## Brief
Copy every line from the records below that carries the word "removed".

☆ ☆ ☆ ☆ ☆ ☆ ☆

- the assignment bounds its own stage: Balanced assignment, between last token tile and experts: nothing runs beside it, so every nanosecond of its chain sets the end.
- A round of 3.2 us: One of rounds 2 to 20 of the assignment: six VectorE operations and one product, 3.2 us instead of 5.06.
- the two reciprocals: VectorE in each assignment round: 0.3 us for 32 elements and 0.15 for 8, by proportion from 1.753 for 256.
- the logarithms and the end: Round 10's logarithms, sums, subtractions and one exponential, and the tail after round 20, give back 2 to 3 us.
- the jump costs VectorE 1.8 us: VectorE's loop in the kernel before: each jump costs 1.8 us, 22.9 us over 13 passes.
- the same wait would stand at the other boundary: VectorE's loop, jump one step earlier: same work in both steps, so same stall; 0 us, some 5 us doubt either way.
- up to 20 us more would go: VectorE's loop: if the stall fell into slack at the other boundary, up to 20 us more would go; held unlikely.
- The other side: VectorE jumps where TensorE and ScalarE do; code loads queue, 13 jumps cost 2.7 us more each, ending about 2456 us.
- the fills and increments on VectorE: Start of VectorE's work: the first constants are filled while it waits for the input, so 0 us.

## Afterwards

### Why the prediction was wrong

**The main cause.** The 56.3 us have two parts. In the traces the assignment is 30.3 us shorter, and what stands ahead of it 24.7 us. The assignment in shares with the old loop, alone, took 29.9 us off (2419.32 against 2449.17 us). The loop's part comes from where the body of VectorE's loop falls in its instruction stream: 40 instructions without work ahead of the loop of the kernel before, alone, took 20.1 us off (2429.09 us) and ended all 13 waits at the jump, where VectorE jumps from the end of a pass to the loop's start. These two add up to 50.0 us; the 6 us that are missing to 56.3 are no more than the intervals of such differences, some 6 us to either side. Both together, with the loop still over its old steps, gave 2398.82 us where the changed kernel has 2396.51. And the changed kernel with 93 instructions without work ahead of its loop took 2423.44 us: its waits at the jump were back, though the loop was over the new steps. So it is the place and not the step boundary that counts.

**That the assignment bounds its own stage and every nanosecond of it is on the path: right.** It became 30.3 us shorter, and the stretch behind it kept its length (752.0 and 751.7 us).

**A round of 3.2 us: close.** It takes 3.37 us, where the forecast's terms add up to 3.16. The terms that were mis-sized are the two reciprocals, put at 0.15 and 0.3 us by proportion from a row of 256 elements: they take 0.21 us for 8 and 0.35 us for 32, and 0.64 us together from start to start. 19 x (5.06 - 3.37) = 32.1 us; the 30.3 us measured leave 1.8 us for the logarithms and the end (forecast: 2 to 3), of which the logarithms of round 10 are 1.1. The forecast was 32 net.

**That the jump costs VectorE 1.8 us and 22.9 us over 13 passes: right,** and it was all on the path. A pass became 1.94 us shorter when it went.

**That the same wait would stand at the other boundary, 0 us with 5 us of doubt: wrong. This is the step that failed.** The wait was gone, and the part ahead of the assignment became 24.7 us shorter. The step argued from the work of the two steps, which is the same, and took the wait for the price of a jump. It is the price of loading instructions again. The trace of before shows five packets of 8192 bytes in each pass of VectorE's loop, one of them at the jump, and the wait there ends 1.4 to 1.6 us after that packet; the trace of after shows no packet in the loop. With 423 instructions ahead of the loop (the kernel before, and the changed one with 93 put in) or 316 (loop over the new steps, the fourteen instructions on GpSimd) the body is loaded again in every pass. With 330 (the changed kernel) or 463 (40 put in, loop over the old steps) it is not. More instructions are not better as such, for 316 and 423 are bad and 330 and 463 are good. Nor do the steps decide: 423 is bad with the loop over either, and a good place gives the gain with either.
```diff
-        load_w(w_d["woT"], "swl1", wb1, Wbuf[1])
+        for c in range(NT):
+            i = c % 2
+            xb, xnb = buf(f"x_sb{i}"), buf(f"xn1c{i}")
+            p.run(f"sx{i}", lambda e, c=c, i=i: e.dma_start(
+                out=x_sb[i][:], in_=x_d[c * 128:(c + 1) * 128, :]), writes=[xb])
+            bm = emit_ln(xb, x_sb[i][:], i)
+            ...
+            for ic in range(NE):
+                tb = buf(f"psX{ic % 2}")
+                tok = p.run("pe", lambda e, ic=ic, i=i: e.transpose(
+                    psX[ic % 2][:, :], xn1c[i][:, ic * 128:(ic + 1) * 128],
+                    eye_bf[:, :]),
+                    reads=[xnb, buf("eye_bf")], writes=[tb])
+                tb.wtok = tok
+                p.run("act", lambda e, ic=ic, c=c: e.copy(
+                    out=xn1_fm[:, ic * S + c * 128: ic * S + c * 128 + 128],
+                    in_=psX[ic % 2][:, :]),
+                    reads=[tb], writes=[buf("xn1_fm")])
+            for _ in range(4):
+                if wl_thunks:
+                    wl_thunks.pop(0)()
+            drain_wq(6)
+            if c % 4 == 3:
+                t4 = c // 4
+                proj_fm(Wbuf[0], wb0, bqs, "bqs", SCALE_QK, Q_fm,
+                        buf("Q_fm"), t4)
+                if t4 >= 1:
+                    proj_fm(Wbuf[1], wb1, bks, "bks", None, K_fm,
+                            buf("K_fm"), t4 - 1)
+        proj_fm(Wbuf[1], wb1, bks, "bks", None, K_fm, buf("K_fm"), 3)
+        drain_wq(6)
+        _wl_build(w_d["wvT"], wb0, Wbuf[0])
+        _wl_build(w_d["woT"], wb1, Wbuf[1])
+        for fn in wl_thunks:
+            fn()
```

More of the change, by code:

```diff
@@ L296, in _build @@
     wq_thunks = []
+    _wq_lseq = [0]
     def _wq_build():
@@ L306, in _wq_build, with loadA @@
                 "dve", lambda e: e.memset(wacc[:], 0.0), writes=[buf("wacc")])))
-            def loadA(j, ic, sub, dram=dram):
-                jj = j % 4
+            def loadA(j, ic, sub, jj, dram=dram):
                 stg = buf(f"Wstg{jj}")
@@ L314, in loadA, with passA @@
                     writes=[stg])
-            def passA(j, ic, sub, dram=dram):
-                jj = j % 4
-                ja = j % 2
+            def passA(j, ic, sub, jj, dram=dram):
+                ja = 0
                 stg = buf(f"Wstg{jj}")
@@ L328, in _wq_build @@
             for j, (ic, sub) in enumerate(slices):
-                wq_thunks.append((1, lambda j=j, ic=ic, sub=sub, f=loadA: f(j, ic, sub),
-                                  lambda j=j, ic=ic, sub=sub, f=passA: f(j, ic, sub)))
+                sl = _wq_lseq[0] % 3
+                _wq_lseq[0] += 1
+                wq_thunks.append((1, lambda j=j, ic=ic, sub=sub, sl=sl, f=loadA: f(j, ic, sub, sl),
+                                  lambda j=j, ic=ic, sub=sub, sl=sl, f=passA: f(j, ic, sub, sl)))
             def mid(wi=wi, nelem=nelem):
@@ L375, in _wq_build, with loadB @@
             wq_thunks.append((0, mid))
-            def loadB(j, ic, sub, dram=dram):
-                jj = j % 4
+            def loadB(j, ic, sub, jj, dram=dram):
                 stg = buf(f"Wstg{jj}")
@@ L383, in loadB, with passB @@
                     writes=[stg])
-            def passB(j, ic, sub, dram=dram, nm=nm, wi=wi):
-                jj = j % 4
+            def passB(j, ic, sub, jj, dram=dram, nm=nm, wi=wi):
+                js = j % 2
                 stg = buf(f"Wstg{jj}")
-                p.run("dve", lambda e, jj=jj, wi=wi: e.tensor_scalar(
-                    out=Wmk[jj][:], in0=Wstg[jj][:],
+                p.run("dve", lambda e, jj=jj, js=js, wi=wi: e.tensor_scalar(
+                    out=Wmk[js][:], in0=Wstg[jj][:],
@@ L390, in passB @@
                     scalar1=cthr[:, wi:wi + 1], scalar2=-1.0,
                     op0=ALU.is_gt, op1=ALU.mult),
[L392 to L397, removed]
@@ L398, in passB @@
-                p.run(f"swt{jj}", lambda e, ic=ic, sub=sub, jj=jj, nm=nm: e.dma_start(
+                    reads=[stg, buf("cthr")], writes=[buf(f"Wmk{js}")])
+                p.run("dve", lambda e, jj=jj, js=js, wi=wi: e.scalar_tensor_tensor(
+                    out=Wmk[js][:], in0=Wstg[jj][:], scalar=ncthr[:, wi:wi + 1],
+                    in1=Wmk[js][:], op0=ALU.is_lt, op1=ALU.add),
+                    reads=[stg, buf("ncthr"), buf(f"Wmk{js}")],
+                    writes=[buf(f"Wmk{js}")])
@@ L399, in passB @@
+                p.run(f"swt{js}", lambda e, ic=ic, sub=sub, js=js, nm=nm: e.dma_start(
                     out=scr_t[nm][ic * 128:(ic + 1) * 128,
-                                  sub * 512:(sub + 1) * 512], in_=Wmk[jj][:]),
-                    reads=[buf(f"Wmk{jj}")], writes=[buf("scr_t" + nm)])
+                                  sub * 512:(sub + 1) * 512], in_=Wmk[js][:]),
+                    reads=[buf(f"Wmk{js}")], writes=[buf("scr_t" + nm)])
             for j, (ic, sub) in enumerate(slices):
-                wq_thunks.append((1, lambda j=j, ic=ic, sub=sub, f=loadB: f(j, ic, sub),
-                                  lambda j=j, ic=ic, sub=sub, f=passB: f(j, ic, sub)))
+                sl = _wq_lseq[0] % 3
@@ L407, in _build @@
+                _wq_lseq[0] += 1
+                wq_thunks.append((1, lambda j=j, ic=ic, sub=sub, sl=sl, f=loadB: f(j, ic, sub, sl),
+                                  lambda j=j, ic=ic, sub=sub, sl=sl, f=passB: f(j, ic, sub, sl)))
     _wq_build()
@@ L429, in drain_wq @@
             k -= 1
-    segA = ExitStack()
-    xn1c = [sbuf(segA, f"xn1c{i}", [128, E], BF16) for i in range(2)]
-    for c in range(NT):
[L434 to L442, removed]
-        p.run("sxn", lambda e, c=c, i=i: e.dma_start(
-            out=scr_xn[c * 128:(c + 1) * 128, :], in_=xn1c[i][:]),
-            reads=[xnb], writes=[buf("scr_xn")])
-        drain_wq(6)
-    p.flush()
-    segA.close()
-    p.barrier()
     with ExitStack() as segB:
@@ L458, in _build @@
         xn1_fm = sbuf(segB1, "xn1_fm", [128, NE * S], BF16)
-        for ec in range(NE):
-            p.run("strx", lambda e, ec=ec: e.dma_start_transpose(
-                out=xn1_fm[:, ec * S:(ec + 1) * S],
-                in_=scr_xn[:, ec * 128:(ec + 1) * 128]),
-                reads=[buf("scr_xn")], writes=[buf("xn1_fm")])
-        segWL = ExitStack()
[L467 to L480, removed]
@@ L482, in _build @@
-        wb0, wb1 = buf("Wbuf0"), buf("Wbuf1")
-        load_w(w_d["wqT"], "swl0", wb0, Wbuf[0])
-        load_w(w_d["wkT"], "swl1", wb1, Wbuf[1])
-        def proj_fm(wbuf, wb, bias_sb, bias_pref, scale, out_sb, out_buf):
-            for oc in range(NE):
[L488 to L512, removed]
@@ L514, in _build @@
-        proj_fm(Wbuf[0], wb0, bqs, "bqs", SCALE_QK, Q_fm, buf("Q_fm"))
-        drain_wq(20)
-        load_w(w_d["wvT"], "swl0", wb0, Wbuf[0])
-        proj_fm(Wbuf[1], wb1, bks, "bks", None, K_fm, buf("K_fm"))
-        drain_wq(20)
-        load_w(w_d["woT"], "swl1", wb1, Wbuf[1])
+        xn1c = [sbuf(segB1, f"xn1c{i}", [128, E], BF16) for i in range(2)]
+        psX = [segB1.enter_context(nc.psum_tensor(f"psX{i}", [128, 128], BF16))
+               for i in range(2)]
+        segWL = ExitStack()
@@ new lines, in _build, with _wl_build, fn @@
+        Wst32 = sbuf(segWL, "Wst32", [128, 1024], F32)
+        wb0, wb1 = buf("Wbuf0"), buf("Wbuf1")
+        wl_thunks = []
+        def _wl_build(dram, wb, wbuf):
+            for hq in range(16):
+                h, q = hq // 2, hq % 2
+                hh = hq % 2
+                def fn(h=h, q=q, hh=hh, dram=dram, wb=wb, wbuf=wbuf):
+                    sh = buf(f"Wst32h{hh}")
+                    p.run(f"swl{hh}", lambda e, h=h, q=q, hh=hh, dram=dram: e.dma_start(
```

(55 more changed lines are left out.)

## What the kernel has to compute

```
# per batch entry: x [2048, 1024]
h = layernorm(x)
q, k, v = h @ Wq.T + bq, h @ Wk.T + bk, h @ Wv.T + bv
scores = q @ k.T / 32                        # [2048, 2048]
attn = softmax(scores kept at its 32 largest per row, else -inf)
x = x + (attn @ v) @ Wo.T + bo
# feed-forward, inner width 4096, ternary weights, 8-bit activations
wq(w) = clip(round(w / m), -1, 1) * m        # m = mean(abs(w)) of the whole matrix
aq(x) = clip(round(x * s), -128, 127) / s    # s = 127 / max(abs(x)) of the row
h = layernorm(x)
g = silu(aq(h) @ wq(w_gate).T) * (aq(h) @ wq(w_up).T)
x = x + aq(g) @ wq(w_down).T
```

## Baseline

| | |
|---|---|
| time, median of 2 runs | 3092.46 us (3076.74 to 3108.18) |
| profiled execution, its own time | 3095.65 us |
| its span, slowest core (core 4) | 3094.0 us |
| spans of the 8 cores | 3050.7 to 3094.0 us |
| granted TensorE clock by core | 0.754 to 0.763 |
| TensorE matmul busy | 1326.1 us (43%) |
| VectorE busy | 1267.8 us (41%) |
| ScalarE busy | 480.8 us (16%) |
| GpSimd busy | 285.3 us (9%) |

☆ ☆ ☆ ☆ ☆ ☆ ☆

## Solved exercise
[L392 to L397, removed]
[L434 to L442, removed]
[L467 to L480, removed]
[L488 to L512, removed]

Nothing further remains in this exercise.